Diese ließen sie einem Unternehmen namens Aubis zukommen - und lösten damit
womöglich eine Katastrophe aus. Auf diese Weise verlor Lars Oliver Petroll
vermutlich seine "Lebensversicherung". Keine drei Wochen später wurde er im
September 2001 im Grunewald tot aufgefunden. Lars Oliver Petroll war Computerspezialist und EDV-Chef bei Aubis. Aubis -
das war die Immobilientochter der Bank Berlin-Hyp. Die wiederum gehört zur
Bankgesellschaft Berlin. Die Bankgesellschaft steht bekanntlich für den
größten Bankenskandal in der Geschichte der Bundesrepublik. Chef von Berlin-Hyp war Klaus Rüdiger Landowsky, der damalige
CDU-Fraktionsvorsitzende. Er erhielt in den 90ern eine Bargeldspende in Höhe
von 40.000 Mark von den Aubis-Managern Klaus Wienhold und Christian Neuling für
die CDU. Genehmigte die Berlin-Hyp als Gegenleistung für die Barspende kurz darauf
ihrer Tochter einen 300-Millionen-Euro-Kredit? Spekulationen darüber sollten
jedenfalls später zum Rücktritt Landowskys führen. Aubis konnte sich
jedenfalls, mit so viel Liquidität ausgestattet, der lukrativ scheinenden
Sanierung von Plattenbauten widmen. Doch die Geschäfte gingen schlecht.

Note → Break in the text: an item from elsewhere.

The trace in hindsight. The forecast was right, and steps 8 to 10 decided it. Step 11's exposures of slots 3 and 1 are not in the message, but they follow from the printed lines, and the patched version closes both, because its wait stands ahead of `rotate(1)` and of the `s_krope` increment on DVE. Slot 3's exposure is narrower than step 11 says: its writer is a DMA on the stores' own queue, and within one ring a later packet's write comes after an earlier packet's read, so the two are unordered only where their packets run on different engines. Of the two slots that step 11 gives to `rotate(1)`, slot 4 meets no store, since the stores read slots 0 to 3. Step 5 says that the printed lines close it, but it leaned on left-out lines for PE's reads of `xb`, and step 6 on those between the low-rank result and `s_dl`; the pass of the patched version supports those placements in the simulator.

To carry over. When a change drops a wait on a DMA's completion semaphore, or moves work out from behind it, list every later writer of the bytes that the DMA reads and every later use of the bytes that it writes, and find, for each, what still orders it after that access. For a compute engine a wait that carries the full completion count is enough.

Inzwischen ist die Firma pleite, und die Millionen sind weg. Wußte Lars Oliver Petroll etwas, was ihn gefährlich machte? Ob zu seinem
eigenen Schutz oder zur persönlichen Bereicherung hat er jedenfalls Beweise
über den verdächtigen Finanztransfer gesichert. Durch den eingangs
geschilderten Zufall kamen ihm diese jedoch abhanden. Außerdem gab es einen
Aktenvermerk, der Petroll in Schwierigkeiten bringen sollte. Und der entstand
so: Petroll dachte vermutlich untertauchen zu müssen. Um das notwendige
Kleingeld dafür zusammenzubekommen, wandte er sich an die Berlin-Hyp, die
inzwischen einen neuen Vorstand hatte. Er bot ihnen Beweise für undurchsichtige
Machenschaften der Tochterfirma an. Die Bank verständigte die
Staatsanwaltschaft. Dort wurde der besagte Aktenvermerk erstellt. Dann
beantragte die Aubis Einsicht in die Unterlagen. So hätten seine mutmaßlichen
Mörder Wind davon bekommen haben können, daß sich Petroll aus dem Staub
machen wollte. Der Mann war aber bereits untergetaucht. Er habe sich in Hamburg in einer
Pension versteckt gehalten, heißt es von informierter Seite. Hamburg also.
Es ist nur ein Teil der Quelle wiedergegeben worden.